What you should do:
Using the records below, give again exactly the lines from the line that contains "before the overwrite." through the line that contains "step 3 included.", both ends included, and only those.

Records excerpted from a collection
+--

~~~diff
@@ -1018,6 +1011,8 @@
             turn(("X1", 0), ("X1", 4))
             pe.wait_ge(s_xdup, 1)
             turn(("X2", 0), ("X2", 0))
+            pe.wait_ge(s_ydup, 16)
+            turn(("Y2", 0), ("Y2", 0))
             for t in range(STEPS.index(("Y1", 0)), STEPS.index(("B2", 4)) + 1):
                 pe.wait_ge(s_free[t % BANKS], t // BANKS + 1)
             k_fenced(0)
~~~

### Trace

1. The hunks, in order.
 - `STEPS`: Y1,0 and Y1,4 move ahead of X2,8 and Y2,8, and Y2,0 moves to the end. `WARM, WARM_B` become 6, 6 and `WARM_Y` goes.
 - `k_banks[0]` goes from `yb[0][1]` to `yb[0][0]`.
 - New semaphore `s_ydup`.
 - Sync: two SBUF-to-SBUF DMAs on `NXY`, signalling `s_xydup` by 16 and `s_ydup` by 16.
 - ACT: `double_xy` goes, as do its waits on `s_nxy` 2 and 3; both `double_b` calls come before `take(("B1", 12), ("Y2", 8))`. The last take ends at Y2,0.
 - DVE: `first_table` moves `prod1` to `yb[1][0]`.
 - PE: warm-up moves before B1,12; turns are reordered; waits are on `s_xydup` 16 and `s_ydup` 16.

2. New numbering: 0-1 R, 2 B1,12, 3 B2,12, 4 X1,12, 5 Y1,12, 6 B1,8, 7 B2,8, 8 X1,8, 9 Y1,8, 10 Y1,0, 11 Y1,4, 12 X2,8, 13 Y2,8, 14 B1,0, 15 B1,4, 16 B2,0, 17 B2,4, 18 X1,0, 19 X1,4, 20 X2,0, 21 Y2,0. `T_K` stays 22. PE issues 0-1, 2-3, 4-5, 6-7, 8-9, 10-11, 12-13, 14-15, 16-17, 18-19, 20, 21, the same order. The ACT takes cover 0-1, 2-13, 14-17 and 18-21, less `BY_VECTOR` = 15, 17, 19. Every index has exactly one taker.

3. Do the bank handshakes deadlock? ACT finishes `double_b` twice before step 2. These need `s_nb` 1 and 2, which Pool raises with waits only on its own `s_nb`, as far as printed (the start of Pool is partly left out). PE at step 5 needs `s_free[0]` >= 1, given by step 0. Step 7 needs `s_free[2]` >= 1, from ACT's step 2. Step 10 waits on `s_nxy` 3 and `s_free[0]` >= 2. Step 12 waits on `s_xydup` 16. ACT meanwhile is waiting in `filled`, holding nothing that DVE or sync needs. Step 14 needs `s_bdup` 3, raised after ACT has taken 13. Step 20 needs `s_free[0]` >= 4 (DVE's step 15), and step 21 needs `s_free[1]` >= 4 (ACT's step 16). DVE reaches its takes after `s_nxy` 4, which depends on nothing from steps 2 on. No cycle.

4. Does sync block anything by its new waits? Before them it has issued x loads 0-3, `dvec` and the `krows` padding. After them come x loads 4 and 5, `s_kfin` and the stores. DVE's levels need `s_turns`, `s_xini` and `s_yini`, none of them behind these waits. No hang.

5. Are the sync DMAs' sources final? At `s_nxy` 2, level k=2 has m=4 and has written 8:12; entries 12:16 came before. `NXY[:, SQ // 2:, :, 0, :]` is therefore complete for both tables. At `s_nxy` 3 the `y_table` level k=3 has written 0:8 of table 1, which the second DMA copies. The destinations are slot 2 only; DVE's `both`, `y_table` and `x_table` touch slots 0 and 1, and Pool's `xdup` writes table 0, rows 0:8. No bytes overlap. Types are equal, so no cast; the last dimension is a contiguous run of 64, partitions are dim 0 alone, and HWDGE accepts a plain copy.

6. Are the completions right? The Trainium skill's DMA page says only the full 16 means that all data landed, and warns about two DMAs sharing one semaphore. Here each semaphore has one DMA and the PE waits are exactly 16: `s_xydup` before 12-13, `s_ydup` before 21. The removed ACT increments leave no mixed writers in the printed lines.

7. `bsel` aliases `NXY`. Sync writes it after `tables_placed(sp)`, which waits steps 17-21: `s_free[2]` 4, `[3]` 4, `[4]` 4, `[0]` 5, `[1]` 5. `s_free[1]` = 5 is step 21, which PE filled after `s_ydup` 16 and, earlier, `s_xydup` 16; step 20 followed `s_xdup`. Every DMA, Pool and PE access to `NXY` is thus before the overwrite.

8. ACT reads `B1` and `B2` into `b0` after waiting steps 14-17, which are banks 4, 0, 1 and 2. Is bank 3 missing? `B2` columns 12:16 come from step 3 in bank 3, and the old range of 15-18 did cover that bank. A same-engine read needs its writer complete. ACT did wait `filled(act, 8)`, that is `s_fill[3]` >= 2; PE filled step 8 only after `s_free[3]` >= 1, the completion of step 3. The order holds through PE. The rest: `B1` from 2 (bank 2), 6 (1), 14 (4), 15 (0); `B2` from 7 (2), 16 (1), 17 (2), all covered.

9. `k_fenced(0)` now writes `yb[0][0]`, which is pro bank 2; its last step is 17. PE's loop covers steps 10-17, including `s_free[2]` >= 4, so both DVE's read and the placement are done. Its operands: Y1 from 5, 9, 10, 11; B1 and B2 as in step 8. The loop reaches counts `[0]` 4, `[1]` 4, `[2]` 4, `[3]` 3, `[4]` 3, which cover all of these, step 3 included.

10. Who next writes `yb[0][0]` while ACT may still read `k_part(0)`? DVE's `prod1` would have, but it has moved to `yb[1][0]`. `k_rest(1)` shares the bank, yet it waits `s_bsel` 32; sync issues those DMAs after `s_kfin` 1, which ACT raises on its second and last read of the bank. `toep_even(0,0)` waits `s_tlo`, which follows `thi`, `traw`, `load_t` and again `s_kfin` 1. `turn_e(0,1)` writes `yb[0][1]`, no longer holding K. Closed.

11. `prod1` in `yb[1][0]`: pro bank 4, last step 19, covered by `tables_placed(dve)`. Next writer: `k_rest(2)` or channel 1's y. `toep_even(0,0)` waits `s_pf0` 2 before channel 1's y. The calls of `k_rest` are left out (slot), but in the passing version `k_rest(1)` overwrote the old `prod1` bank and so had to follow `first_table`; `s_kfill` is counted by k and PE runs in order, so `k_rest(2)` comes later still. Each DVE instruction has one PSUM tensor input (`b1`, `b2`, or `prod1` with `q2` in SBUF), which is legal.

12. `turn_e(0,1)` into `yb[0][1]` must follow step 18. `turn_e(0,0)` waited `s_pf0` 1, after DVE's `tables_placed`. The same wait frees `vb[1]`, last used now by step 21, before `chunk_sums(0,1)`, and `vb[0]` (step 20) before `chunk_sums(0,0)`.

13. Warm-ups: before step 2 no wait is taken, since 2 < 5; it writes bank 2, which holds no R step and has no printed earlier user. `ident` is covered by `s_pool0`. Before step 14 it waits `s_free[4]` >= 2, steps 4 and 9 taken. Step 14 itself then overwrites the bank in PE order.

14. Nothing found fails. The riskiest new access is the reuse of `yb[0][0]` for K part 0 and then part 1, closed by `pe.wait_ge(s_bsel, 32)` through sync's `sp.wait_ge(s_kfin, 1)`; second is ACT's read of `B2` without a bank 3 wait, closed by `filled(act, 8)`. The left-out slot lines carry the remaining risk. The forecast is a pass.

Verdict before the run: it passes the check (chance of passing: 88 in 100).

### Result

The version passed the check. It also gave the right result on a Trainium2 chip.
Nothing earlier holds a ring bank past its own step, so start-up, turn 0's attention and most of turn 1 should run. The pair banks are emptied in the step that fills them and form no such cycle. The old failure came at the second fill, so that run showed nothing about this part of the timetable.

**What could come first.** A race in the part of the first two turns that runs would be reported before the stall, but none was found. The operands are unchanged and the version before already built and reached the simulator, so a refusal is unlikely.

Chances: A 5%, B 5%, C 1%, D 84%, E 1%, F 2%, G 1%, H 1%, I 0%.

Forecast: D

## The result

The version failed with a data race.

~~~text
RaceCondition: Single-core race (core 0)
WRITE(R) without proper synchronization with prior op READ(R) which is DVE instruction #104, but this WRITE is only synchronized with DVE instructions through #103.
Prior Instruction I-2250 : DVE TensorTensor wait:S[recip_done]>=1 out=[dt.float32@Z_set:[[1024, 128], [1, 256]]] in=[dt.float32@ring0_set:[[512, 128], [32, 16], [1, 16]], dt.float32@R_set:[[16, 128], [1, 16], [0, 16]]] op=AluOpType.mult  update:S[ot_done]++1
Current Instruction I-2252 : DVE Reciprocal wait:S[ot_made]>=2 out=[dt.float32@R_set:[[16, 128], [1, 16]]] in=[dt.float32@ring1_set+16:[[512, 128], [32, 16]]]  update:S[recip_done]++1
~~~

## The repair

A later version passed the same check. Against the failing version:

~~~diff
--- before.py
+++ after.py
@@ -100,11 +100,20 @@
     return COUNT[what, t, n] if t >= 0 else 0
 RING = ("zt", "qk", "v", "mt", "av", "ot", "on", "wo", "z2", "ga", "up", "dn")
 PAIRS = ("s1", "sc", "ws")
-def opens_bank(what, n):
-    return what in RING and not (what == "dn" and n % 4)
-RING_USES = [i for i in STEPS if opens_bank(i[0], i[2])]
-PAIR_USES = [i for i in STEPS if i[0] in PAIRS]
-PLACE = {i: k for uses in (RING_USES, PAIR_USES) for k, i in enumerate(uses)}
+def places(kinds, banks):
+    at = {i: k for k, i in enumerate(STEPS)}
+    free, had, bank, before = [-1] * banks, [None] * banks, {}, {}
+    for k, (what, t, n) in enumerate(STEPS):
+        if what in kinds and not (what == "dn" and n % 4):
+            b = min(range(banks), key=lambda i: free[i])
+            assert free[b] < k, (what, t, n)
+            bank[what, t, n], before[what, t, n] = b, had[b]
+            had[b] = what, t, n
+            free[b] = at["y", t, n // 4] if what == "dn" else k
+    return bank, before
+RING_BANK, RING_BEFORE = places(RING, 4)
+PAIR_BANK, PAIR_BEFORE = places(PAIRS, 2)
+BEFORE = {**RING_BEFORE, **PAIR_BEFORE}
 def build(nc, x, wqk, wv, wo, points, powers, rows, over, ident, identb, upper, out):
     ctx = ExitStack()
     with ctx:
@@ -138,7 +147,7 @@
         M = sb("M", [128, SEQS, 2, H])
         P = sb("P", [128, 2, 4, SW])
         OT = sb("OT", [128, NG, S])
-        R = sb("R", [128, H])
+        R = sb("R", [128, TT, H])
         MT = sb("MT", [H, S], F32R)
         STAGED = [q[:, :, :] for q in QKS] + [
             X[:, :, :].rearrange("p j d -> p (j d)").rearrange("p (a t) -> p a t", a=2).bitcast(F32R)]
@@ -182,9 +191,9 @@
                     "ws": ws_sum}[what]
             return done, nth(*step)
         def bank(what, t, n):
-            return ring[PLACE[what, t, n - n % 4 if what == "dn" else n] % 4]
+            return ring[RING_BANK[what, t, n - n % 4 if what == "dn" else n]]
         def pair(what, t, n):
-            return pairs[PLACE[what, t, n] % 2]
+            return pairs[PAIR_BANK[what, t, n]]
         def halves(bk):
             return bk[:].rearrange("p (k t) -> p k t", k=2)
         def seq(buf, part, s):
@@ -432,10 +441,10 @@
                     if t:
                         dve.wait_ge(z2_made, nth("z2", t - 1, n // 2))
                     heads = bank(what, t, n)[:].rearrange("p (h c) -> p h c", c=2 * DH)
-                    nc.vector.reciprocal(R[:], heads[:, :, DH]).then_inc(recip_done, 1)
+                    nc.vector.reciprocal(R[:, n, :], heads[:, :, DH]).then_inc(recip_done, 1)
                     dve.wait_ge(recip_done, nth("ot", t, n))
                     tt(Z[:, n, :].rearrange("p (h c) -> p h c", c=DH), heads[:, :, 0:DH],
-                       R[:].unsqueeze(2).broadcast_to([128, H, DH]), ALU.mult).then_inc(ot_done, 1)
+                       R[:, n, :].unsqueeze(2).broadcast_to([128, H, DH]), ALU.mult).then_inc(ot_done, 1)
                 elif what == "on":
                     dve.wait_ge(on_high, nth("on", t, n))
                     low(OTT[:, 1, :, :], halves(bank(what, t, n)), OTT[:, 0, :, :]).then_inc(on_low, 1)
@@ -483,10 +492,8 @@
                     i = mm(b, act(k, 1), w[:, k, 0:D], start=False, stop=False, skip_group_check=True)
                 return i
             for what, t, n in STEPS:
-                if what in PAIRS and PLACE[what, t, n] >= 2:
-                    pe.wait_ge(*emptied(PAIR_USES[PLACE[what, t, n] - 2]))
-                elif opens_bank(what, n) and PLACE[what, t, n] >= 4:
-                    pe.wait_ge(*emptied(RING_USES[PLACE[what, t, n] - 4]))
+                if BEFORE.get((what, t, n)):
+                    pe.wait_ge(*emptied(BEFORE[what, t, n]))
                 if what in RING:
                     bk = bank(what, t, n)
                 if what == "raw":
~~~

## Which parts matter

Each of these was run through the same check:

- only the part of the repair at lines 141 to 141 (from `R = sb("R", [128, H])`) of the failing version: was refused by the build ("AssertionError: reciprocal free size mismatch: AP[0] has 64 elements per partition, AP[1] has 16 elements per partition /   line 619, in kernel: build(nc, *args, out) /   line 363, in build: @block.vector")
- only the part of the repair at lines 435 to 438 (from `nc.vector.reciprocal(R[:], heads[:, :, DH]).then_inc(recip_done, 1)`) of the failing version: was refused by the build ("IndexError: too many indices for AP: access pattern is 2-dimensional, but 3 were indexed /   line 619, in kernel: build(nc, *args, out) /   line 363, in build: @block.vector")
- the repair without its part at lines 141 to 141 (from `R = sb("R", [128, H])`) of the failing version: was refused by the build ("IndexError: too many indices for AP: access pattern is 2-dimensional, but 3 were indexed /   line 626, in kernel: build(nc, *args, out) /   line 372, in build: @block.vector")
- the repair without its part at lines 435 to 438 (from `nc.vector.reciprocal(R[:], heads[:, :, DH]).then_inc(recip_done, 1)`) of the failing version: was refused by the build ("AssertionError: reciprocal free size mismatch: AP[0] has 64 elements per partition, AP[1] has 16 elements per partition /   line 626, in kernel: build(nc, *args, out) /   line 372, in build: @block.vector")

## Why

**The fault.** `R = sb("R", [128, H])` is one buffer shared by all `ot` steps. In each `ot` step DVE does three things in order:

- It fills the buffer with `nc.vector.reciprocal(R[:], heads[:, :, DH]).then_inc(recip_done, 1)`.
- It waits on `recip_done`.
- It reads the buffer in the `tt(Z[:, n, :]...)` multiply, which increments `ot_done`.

+--

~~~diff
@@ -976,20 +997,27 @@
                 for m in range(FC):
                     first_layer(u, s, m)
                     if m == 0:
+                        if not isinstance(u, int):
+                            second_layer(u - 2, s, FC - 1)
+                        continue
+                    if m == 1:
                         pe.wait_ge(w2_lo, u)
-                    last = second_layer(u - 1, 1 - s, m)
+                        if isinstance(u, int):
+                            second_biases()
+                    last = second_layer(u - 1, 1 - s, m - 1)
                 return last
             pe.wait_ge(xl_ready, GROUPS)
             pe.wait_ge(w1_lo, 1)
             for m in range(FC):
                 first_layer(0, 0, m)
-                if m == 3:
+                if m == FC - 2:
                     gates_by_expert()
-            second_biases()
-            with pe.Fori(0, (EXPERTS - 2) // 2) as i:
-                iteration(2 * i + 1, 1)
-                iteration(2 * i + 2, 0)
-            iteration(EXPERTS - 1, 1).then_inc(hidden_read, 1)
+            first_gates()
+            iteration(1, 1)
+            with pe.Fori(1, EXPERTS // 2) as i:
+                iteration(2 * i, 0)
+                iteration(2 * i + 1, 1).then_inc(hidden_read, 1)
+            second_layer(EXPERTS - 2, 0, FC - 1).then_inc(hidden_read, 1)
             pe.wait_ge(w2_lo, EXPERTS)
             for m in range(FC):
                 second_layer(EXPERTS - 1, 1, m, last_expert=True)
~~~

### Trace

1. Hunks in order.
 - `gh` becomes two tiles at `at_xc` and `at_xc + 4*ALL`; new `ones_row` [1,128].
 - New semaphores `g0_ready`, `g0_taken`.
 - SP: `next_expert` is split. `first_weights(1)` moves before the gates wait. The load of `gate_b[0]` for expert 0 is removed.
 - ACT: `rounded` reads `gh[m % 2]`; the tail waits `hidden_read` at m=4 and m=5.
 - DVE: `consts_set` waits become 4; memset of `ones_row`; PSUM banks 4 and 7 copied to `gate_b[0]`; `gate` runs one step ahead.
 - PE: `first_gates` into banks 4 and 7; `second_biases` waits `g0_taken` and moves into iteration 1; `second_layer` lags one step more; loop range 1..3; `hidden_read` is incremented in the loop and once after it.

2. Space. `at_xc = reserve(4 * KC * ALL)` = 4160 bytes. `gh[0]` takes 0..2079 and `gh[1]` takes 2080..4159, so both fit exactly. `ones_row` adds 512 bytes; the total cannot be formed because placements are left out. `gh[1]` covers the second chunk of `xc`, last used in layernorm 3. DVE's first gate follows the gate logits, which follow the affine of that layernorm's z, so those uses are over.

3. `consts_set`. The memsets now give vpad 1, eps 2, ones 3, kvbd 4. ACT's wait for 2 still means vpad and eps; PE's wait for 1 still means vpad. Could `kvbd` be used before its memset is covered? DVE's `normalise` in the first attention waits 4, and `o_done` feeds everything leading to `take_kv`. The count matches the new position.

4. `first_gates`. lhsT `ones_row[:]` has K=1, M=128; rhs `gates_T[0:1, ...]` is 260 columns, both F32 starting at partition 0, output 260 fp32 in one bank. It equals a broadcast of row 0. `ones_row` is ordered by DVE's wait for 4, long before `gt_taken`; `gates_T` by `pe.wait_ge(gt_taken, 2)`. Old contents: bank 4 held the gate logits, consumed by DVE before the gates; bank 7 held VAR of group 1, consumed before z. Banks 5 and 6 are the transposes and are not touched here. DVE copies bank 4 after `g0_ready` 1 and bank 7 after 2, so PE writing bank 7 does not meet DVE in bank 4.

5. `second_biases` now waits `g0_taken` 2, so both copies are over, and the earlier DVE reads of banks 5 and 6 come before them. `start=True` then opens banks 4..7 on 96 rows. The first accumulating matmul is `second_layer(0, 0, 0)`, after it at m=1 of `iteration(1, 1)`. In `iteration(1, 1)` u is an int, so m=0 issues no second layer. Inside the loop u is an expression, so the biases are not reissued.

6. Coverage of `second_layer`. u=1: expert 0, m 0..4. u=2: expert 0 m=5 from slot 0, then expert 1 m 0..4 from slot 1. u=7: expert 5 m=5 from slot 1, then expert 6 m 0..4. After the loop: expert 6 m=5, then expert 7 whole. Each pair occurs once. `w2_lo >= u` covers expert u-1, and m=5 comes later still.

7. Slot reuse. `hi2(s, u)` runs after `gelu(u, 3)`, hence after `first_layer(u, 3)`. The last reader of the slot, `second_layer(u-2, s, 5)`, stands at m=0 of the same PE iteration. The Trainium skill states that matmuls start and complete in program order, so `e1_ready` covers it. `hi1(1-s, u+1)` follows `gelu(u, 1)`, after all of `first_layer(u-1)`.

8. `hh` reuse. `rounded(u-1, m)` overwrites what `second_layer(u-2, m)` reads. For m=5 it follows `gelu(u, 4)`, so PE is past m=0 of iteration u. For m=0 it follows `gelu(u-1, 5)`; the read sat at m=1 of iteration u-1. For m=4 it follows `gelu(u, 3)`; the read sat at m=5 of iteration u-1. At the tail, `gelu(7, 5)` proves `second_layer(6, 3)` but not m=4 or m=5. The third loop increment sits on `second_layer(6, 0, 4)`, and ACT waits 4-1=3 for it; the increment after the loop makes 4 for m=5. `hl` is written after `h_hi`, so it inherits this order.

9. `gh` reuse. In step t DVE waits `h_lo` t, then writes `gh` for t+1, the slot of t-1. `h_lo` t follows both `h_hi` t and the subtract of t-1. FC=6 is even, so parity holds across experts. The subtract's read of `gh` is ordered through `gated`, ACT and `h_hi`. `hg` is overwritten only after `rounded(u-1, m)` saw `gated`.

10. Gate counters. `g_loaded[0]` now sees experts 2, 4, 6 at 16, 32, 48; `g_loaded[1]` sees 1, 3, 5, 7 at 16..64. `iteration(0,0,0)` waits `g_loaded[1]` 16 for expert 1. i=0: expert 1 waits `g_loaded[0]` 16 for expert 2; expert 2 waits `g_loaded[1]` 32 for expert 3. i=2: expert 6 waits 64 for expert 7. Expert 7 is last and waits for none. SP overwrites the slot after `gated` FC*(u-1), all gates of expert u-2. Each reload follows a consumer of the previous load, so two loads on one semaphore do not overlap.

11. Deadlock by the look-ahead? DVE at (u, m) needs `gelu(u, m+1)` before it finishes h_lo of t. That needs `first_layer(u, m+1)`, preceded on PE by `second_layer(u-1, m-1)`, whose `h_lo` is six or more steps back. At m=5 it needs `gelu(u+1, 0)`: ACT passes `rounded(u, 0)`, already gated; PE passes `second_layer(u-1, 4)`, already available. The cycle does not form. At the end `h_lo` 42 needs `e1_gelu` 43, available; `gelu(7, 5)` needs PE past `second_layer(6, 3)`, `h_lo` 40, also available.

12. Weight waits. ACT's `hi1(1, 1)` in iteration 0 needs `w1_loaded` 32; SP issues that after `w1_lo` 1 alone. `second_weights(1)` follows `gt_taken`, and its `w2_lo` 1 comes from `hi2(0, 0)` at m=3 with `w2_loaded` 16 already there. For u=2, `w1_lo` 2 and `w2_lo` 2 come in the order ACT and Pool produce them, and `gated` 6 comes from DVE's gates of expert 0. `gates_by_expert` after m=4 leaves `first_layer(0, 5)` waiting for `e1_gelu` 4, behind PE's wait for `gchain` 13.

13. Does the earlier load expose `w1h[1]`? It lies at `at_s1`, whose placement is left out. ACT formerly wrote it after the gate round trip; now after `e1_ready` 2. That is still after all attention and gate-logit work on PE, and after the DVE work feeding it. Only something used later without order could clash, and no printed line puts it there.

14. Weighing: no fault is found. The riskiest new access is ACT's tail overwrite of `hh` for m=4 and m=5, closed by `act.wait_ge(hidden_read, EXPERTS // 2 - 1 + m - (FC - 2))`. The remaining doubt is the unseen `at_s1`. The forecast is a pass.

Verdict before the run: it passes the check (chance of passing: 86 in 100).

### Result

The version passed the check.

+--

Output:
7. `bsel` aliases `NXY`. Sync writes it after `tables_placed(sp)`, which waits steps 17-21: `s_free[2]` 4, `[3]` 4, `[4]` 4, `[0]` 5, `[1]` 5. `s_free[1]` = 5 is step 21, which PE filled after `s_ydup` 16 and, earlier, `s_xydup` 16; step 20 followed `s_xdup`. Every DMA, Pool and PE access to `NXY` is thus before the overwrite.

8. ACT reads `B1` and `B2` into `b0` after waiting steps 14-17, which are banks 4, 0, 1 and 2. Is bank 3 missing? `B2` columns 12:16 come from step 3 in bank 3, and the old range of 15-18 did cover that bank. A same-engine read needs its writer complete. ACT did wait `filled(act, 8)`, that is `s_fill[3]` >= 2; PE filled step 8 only after `s_free[3]` >= 1, the completion of step 3. The order holds through PE. The rest: `B1` from 2 (bank 2), 6 (1), 14 (4), 15 (0); `B2` from 7 (2), 16 (1), 17 (2), all covered.

9. `k_fenced(0)` now writes `yb[0][0]`, which is pro bank 2; its last step is 17. PE's loop covers steps 10-17, including `s_free[2]` >= 4, so both DVE's read and the placement are done. Its operands: Y1 from 5, 9, 10, 11; B1 and B2 as in step 8. The loop reaches counts `[0]` 4, `[1]` 4, `[2]` 4, `[3]` 3, `[4]` 3, which cover all of these, step 3 included.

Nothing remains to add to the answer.